--- TASK ITEM ---
Keep every line of the data below that has the string "evictions" and present those lines.
#### INPUT DATA ####
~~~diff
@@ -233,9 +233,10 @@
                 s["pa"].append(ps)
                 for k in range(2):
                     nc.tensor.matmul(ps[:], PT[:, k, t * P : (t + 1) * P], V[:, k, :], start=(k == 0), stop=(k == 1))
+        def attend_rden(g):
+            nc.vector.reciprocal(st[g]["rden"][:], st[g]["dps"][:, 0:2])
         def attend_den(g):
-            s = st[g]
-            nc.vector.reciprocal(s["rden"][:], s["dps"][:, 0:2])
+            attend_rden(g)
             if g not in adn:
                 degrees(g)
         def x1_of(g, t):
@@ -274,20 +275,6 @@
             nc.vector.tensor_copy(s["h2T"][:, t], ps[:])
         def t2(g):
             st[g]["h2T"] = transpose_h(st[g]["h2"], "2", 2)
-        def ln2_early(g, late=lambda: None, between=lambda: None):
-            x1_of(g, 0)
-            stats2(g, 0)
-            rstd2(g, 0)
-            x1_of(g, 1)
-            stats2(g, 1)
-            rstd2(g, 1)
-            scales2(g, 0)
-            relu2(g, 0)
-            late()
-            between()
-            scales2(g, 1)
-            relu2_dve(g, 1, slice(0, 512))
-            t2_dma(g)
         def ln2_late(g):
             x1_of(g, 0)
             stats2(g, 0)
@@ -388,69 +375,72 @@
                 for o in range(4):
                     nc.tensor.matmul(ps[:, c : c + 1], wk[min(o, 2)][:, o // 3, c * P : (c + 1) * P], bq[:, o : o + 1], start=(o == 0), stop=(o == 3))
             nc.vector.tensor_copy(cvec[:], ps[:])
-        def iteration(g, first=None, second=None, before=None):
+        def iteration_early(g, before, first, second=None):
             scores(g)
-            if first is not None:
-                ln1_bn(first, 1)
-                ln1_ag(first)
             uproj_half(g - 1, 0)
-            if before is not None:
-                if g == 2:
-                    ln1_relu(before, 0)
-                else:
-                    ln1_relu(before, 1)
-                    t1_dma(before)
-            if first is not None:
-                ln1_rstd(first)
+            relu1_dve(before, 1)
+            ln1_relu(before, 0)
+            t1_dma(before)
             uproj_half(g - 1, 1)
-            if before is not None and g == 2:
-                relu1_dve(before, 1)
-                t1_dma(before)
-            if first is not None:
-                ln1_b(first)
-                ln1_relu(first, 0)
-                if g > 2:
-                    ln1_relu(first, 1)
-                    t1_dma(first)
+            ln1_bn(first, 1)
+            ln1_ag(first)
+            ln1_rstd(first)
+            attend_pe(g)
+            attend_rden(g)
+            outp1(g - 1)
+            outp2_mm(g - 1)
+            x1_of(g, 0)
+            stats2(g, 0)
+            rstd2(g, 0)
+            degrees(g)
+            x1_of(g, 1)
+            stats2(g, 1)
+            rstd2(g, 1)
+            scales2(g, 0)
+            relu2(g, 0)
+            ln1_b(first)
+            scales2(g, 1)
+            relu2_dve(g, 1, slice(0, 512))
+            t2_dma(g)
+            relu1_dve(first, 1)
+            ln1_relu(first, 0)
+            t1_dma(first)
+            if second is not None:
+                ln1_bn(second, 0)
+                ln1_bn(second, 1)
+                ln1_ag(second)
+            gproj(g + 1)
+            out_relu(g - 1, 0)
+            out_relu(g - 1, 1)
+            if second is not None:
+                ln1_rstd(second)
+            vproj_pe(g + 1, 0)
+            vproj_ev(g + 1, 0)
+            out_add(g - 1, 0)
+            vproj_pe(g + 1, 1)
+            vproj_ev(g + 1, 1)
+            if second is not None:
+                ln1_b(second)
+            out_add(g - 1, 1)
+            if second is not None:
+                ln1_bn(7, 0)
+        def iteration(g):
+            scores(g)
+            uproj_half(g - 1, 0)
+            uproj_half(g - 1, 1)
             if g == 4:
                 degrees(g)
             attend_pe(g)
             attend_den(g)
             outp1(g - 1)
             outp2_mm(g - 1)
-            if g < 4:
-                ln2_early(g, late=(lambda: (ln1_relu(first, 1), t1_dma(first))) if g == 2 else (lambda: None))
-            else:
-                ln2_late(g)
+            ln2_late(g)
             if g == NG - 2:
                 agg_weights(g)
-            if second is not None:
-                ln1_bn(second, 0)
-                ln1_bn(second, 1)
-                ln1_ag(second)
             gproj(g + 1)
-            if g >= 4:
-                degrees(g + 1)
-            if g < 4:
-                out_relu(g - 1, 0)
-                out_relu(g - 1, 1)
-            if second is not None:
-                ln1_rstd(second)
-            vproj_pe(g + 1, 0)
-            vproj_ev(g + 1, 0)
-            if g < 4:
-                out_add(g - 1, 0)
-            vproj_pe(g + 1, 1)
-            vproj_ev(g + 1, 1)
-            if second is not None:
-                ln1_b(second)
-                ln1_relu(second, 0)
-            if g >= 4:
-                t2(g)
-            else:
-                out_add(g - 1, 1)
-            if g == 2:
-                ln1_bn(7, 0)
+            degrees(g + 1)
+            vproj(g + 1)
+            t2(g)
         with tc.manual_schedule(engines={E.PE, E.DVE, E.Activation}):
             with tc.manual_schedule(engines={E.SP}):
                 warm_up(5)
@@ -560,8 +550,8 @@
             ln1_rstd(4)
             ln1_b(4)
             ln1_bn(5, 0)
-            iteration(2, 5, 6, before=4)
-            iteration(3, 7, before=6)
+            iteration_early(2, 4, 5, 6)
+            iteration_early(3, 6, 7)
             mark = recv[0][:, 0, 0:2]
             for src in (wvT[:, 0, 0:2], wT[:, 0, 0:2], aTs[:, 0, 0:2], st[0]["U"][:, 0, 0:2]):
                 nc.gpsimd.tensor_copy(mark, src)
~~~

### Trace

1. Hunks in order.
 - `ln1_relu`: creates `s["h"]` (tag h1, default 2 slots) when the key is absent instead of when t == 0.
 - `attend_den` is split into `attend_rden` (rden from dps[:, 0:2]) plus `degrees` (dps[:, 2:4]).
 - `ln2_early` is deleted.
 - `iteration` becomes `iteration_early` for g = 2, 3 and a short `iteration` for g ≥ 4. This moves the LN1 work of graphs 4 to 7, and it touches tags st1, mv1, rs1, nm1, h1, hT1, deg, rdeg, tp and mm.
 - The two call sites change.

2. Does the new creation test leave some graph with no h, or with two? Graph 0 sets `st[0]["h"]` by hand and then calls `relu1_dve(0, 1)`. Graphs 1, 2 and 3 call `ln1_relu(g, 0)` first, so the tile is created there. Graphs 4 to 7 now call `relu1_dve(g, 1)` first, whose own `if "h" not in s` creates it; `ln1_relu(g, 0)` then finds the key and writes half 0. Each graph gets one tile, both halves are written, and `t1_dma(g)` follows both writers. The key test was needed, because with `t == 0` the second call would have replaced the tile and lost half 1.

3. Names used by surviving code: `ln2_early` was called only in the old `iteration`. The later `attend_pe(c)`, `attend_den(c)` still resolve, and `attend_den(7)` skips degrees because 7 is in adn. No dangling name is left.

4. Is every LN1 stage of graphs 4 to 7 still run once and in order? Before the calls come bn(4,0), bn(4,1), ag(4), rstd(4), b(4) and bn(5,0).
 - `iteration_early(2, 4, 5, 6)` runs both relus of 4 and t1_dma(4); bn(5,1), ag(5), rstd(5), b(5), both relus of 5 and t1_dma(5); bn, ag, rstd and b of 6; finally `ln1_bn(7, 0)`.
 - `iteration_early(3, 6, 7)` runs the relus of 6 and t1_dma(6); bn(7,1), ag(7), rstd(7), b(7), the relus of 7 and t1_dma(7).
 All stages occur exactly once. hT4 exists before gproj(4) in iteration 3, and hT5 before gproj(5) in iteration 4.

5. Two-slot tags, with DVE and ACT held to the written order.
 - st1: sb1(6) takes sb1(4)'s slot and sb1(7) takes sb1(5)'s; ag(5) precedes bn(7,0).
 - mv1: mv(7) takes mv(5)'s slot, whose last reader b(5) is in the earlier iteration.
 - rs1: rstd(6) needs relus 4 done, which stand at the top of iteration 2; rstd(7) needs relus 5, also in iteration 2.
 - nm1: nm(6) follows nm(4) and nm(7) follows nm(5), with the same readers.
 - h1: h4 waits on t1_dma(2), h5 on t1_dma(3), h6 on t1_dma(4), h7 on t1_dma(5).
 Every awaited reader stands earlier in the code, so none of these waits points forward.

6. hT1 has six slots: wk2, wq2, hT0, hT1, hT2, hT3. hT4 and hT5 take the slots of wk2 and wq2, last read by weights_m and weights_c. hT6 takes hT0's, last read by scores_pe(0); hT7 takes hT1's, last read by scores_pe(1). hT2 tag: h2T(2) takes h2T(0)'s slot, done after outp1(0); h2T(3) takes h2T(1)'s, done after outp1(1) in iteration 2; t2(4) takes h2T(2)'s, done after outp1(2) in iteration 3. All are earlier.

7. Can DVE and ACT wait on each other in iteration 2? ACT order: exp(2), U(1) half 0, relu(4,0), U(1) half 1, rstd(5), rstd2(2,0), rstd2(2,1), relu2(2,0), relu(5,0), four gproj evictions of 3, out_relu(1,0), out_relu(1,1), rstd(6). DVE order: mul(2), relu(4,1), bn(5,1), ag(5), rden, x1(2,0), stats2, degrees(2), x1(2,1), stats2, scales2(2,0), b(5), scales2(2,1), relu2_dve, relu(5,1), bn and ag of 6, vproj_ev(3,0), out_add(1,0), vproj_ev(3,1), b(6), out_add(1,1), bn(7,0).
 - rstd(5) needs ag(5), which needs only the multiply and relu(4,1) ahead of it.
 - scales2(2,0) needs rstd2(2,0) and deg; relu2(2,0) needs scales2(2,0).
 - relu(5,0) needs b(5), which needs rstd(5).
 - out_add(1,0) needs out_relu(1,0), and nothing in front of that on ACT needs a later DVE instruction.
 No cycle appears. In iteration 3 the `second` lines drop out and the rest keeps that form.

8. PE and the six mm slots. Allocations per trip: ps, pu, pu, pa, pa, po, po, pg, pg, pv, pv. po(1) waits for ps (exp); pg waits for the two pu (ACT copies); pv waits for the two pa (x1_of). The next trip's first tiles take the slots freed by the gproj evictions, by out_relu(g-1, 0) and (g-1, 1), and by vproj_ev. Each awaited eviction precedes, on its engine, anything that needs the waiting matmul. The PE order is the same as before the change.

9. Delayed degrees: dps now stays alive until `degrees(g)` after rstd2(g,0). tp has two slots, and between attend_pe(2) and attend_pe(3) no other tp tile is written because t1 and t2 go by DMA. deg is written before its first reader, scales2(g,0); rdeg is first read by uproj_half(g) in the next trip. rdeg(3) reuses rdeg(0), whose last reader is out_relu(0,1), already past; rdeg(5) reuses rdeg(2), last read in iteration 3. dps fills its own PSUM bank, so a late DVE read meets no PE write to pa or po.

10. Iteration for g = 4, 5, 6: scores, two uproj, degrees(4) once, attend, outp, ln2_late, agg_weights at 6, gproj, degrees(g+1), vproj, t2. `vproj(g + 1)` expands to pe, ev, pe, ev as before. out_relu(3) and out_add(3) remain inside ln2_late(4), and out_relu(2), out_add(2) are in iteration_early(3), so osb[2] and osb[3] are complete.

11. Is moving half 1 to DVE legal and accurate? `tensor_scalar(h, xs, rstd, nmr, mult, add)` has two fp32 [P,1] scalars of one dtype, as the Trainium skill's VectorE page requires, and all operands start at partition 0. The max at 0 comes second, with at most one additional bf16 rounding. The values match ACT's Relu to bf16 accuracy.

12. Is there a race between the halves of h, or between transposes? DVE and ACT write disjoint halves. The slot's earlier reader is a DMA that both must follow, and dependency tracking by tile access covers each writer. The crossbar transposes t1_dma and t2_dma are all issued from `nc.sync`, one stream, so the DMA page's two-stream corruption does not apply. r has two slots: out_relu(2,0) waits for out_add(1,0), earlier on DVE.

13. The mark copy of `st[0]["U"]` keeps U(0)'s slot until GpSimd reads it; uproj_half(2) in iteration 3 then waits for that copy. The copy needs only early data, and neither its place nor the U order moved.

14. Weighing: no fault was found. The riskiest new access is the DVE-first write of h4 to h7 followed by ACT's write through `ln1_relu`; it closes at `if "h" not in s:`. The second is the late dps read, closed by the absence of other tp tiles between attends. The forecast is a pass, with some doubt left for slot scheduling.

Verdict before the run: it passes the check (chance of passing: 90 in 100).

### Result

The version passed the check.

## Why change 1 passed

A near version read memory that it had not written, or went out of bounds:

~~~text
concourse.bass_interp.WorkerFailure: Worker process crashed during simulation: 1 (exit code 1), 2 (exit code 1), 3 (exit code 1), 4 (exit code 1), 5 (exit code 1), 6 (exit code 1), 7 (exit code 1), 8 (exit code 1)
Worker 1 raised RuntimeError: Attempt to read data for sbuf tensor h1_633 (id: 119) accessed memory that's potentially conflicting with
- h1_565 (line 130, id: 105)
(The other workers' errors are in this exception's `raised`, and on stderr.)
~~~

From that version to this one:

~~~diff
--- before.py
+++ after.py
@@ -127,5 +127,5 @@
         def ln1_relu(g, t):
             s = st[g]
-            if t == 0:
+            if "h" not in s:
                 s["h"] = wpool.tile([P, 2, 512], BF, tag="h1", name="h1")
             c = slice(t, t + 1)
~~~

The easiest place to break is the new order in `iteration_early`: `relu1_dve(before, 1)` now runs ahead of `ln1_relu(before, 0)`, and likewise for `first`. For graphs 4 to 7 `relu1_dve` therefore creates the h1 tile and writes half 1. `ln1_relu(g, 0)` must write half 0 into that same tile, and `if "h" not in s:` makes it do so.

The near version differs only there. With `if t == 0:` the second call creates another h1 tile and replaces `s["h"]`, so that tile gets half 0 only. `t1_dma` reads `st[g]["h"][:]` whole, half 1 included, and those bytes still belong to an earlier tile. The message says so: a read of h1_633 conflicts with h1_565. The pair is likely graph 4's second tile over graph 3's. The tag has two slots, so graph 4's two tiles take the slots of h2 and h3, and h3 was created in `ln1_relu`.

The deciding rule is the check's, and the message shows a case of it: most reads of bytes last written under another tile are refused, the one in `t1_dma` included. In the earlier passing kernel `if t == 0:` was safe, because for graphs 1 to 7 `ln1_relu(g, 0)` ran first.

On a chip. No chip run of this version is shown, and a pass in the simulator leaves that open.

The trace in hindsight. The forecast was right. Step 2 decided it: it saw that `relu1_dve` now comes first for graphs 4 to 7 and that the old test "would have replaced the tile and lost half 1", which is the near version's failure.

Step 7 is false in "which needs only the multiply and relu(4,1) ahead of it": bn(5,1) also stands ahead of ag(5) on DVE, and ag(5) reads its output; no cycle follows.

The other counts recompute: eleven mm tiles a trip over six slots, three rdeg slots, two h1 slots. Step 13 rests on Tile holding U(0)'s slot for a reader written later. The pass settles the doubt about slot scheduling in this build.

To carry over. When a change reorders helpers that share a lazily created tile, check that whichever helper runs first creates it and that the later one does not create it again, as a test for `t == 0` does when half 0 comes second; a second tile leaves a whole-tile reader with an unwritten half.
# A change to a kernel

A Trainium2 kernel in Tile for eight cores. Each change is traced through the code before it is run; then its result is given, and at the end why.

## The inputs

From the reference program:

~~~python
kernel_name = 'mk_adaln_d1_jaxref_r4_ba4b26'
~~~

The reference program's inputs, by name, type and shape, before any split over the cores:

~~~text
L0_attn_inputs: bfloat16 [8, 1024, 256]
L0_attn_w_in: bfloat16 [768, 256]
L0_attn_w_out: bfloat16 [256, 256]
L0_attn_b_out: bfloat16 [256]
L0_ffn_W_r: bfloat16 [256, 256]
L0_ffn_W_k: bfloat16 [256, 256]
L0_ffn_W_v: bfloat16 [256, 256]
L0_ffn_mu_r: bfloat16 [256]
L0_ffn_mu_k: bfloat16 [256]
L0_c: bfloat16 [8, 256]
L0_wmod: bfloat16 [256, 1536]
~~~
####
--- FINAL ANSWER ---
7. Can DVE and ACT wait on each other in iteration 2? ACT order: exp(2), U(1) half 0, relu(4,0), U(1) half 1, rstd(5), rstd2(2,0), rstd2(2,1), relu2(2,0), relu(5,0), four gproj evictions of 3, out_relu(1,0), out_relu(1,1), rstd(6). DVE order: mul(2), relu(4,1), bn(5,1), ag(5), rden, x1(2,0), stats2, degrees(2), x1(2,1), stats2, scales2(2,0), b(5), scales2(2,1), relu2_dve, relu(5,1), bn and ag of 6, vproj_ev(3,0), out_add(1,0), vproj_ev(3,1), b(6), out_add(1,1), bn(7,0).
8. PE and the six mm slots. Allocations per trip: ps, pu, pu, pa, pa, po, po, pg, pg, pv, pv. po(1) waits for ps (exp); pg waits for the two pu (ACT copies); pv waits for the two pa (x1_of). The next trip's first tiles take the slots freed by the gproj evictions, by out_relu(g-1, 0) and (g-1, 1), and by vproj_ev. Each awaited eviction precedes, on its engine, anything that needs the waiting matmul. The PE order is the same as before the change.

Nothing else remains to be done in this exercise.